Calvin's Commentary on the Bible

Serve him shall all nations, and his son, and the son of his son The greater part think that Nebuchadnezzar had only two successors of his own posterity, Evil-merodach and Belshazar; others name five, and two of them between Evil-merodach and Belshazar. Those who think that there were no more than three, quote this testimony of the Prophet, for he names only the king’s son and his grandson; but this would be no sufficient reason. I am, however, disposed to follow what has been more commonly received, that Belshazar, the last king of Babylon, who was slain by Cyrus, was the third from Nebuchadnezzar. (181)

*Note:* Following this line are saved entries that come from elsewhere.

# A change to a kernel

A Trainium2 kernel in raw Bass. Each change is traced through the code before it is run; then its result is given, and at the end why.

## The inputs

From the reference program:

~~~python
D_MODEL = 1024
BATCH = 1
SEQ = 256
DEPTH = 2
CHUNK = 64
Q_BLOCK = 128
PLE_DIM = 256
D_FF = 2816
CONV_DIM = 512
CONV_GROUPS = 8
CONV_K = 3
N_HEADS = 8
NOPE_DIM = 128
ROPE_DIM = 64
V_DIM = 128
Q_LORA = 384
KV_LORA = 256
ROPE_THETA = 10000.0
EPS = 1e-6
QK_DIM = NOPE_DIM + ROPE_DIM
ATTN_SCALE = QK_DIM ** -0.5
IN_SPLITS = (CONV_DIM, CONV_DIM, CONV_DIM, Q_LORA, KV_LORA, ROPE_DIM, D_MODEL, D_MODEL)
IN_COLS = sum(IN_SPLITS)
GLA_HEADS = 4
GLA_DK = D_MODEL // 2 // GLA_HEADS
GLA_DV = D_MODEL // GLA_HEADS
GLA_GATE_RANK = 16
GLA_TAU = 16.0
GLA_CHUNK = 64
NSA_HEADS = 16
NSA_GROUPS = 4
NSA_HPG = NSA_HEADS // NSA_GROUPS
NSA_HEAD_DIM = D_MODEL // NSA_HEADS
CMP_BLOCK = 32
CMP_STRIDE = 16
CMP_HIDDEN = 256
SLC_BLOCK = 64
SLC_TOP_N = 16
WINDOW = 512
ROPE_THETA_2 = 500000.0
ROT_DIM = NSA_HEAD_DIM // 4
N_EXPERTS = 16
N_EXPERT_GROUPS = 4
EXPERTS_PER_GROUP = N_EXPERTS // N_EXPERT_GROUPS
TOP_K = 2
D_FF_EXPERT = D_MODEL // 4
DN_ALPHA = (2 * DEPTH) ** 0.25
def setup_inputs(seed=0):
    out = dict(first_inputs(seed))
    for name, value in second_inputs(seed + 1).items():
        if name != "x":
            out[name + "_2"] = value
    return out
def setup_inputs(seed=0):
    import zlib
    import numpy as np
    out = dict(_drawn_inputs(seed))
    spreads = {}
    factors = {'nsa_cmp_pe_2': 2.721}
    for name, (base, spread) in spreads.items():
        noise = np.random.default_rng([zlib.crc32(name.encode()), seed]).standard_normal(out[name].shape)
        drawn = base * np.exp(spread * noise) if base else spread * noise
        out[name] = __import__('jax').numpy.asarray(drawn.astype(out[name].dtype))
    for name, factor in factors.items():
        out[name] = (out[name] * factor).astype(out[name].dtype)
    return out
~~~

But this is not the main thing; for the Prophet speaks of the time of the Chaldean monarchy as well as of the king, until the time of his land shall come. The time of the land was that determined by heaven; for as to every one of us there is a limit fixed beyond which no one can pass, so we ought to judge of kingdoms. As, then, the life of every individual has its fixed limits, so God has determined with regard to the empires of the whole earth; thus the life and death of every kingdom and nation are in the hand and at the will of God. For this reason it is now said, that the time of Chaldea would come, and then it is added, and of the king himself. (182) This ought not to be confined to Nebuchadnezzar himself; but as his grandson represented him, the time, though not strictly, may yet be aptly said to have been that, when God had put an end to him and to his power when Babylon was taken by the Medes and Persians. This was, however, at the same time for the comfort of the godly; for it was not God’s design to leave the faithful without some alleviation in their trouble, lest grief should overpower them; when they found themselves oppressed by the Chaldeans, and in a manner overwhelmed, doubtless despair might have crept in, and hence murmurings and blasphemies might have followed. It was, therefore, God’s purpose to mitigate in some measure their bitterness when he added, that the time of Nebuchadnezzar himself would come, that is, the time in which he was to perish. When, therefore, the faithful saw him taking possession of all lands, and dreaded by all nations, they were not to despond, but rather to extend their thoughts to that time of which Jeremiah had predicted, that they might receive some alleviation to their grief, and be enabled to bear with more resignation the cross laid on them. In this expression, then, is included a promise; for the hope of deliverance was set before them, when they understood that reverses would soon happen to King Nebuchadnezzar.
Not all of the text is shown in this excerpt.